Real-time face detection using YuNet and CLI automation

Real-time face detection powers everything from access control to live streaming overlays. YuNet—a lightweight, millisecond-level detector bundled with OpenCV—delivers the needed speed and accuracy without a heavyweight GPU setup.

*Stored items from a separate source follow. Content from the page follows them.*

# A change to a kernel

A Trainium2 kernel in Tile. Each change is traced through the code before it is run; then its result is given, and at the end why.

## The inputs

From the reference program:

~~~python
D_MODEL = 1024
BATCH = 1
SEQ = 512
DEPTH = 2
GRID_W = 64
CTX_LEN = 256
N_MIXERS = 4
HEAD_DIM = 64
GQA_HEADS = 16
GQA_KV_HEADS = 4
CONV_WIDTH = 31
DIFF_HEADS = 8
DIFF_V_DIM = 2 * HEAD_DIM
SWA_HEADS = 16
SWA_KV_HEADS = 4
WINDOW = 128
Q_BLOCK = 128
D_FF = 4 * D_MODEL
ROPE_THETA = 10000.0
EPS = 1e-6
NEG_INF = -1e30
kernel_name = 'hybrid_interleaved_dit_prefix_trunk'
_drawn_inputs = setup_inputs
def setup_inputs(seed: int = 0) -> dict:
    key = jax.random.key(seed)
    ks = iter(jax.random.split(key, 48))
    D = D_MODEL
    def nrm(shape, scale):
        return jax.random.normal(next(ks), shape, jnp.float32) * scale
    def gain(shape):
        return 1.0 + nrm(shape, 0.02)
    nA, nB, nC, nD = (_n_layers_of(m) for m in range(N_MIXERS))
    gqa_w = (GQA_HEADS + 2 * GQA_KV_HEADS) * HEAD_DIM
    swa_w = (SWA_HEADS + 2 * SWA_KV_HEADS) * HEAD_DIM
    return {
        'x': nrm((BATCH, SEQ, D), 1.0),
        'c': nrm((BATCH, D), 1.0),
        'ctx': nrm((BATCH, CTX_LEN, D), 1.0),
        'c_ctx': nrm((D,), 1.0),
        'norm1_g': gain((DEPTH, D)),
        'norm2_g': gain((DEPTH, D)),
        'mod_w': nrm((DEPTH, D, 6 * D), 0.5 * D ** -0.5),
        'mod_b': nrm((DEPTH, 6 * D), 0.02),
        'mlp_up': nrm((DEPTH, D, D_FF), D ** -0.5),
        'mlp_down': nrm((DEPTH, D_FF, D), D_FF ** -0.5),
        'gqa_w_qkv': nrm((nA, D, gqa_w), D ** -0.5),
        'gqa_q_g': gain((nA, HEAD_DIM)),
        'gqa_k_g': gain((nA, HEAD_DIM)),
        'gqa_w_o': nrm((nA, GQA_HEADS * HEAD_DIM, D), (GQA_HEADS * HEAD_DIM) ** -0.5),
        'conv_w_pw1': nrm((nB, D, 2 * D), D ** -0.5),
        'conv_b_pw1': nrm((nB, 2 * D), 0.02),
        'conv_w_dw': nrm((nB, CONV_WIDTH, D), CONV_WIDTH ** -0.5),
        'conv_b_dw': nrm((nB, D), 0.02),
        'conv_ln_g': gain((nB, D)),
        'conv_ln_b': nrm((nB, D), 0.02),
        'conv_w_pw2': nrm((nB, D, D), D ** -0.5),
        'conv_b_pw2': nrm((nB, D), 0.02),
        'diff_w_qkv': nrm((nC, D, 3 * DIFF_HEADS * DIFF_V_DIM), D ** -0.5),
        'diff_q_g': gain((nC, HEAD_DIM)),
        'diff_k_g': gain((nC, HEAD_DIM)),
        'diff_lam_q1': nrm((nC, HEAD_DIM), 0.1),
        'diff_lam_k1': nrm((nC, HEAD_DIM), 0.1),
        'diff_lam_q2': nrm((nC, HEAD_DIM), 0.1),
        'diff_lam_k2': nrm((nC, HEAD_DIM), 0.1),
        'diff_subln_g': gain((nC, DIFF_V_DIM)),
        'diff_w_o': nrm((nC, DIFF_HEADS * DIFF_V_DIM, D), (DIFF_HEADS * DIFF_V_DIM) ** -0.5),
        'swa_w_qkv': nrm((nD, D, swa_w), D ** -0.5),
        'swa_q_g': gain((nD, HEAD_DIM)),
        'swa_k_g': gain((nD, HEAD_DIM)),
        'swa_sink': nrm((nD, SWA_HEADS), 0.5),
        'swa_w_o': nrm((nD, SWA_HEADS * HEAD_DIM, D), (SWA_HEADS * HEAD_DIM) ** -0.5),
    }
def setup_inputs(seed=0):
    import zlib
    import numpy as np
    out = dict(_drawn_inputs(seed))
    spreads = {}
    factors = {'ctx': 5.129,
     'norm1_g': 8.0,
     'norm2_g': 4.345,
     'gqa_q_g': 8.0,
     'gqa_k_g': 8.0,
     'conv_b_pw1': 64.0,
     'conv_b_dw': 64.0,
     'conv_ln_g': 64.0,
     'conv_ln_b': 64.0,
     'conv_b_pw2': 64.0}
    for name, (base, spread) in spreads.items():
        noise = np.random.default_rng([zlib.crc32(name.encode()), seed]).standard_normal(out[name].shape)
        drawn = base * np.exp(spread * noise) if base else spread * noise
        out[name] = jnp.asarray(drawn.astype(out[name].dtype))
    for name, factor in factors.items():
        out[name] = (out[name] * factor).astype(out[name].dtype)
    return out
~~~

This DevTip shows how to pair YuNet with straightforward CLI automation to process images and videos at scale.
Understand yunet’s strengths
YuNet is a deep-learning face detector that lives inside OpenCV’s DNN module. It balances speed, accuracy, and size, making it ideal for edge devices and serverless functions.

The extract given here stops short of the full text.